If you have ideas, comments, or questions about this newsletter, write to me: fernanda@chronicle.com.

A Perfect Storm

Every Friday while Robert Mason was enrolled at Virginia State University, his grandmother would mail him a $10 money order to support the first member of her family to attend college. It wasn’t easy, since she probably earned less than $100 a week working as a maid and had to catch three buses to send off the money.

Mason, who graduated in 1984, becomes emotional when he talks about how transformational attending a historically Black college was for a student raised by a single mother in a public housing project in Roanoke, Va.

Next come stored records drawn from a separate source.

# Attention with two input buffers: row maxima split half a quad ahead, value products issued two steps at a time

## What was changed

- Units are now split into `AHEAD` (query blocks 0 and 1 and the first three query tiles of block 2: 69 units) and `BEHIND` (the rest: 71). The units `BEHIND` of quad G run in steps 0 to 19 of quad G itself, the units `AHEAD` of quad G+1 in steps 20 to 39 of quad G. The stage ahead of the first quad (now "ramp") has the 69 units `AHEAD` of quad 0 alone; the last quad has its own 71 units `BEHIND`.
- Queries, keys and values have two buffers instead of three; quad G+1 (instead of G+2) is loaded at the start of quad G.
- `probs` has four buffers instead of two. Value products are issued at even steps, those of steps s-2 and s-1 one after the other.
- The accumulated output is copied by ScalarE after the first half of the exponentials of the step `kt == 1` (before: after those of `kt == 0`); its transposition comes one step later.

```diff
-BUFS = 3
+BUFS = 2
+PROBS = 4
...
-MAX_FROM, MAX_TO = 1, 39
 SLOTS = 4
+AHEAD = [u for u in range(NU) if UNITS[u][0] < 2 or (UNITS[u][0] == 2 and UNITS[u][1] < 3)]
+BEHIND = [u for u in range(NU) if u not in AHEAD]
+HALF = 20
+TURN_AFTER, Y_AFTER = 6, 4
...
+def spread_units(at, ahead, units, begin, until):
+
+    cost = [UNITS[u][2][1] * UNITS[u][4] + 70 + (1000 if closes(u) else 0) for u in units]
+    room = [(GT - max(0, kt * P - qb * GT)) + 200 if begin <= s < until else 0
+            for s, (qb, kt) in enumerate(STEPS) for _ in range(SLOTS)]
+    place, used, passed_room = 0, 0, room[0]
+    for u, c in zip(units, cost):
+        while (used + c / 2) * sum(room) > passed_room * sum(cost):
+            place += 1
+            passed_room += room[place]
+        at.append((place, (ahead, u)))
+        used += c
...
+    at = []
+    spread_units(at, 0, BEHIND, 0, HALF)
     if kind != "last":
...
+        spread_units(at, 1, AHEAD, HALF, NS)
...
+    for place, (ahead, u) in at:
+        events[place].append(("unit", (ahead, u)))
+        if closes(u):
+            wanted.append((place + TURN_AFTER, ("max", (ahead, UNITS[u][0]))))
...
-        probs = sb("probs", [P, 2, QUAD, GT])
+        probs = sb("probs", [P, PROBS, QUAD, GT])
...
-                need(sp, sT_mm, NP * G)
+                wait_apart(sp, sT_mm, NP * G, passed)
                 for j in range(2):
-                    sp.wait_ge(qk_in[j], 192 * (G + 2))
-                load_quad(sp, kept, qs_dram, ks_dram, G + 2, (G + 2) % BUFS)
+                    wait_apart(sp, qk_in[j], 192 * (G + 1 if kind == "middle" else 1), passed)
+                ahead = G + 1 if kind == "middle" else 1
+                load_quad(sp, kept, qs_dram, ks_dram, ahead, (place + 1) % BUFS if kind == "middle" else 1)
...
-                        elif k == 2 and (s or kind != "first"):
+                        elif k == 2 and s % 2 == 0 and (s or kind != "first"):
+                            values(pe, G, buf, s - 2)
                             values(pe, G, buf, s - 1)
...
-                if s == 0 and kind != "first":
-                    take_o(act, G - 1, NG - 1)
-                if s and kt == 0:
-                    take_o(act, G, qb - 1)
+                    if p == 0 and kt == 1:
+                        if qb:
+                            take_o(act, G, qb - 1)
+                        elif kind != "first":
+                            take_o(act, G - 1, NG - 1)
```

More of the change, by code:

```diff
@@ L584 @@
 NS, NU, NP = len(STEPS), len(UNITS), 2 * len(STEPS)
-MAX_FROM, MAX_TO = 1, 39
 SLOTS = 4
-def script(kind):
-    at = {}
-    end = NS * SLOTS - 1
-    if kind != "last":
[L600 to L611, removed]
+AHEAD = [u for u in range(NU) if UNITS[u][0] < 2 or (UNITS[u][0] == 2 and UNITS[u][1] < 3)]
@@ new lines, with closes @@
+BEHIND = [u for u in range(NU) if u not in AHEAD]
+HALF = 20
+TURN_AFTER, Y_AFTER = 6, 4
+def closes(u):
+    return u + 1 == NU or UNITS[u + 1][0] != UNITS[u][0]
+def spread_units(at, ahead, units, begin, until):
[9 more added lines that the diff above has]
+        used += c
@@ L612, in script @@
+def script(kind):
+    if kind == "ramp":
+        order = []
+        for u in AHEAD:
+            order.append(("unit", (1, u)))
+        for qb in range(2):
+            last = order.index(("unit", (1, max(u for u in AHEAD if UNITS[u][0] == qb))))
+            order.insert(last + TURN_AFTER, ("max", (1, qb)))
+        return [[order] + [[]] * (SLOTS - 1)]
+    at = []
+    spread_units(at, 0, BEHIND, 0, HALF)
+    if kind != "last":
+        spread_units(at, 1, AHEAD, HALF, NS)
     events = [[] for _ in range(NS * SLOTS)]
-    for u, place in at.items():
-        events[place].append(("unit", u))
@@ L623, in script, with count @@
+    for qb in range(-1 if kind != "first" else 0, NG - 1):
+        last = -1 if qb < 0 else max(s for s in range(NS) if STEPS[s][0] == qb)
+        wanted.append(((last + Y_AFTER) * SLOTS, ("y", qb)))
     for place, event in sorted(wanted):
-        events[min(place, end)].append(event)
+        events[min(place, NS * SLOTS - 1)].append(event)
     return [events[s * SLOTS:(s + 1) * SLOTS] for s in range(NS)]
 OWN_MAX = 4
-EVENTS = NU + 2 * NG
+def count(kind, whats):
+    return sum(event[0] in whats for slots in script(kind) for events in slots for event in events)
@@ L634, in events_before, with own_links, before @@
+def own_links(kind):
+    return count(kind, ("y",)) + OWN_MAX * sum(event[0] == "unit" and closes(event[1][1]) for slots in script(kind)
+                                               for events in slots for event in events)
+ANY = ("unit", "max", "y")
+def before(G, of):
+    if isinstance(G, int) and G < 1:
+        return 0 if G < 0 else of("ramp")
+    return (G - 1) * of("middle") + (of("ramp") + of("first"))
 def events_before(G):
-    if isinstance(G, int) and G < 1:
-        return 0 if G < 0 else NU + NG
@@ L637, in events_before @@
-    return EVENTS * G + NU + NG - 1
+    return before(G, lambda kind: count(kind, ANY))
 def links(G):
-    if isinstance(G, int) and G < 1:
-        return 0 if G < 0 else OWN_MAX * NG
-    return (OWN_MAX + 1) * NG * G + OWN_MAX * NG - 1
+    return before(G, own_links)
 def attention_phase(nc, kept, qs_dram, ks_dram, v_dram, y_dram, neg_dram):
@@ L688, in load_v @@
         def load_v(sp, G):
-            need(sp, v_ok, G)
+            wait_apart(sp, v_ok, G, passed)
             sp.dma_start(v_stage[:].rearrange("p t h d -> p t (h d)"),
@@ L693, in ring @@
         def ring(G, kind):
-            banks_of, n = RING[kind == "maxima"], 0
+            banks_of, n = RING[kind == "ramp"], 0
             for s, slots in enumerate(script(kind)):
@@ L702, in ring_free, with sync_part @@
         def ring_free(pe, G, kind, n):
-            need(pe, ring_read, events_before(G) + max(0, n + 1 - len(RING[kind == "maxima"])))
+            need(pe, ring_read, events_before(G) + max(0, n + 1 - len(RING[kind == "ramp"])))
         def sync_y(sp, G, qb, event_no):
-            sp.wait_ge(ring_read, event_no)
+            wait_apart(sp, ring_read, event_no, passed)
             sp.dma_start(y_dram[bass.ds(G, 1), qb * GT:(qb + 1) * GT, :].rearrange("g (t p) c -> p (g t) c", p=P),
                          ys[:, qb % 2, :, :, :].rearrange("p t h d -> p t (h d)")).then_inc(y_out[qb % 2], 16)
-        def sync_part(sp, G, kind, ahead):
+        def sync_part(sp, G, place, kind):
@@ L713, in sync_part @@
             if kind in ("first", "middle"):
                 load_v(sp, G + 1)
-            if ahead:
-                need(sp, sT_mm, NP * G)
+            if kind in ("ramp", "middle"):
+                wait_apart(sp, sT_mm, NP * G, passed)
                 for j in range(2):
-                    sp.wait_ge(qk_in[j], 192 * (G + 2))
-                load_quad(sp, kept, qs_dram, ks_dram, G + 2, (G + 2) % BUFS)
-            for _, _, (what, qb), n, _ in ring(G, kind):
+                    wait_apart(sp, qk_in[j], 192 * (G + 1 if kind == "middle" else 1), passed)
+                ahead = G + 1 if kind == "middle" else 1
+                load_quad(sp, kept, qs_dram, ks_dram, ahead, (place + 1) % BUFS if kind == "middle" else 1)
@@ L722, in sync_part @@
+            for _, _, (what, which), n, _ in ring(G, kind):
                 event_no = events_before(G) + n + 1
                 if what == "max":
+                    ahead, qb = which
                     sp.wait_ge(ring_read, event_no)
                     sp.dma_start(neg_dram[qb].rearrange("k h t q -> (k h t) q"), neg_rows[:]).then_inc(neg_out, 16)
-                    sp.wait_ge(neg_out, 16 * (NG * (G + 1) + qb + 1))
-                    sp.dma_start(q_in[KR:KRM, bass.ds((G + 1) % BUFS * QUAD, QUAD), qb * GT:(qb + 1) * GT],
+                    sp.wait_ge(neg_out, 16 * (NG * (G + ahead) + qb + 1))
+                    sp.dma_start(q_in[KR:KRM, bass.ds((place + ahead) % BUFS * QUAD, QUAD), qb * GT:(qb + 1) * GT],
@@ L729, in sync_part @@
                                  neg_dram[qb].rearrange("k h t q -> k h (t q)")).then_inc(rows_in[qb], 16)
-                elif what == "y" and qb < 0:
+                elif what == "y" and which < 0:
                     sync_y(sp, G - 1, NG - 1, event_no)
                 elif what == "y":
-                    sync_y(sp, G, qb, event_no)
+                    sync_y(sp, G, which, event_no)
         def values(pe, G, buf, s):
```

In 1990, after working in admissions at Virginia State and at Clark Atlanta University, Mason founded the Common Black College Application. His portal allows students to apply to all of the network’s 61 member HBCUs, and specify their top four choices, for one $20 fee. The app has a few twists from the better-known Common Application, which students can use to apply to up to 20 of the more than 900 participating colleges. That portal is free to use, but students must pay application fees to colleges that require them.

One of his goals for a targeted app that’s cheaper to use was “to create opportunities for students of color who, like myself, are walking through the halls of schools without any real concept of who they are and what they can accomplish,” Mason says.

This year, as many colleges were struggling to attract students amid the Covid-19 pandemic, applications through the Common Black College Application jumped 33 percent, to 24,000.

“We had our banner year during this terrible year, but it was almost like a perfect storm,” Mason says. Kamala Harris, a Howard University graduate, became vice president, and the Black Lives Matter movement intensified during a year of protests over racial injustice and police brutality.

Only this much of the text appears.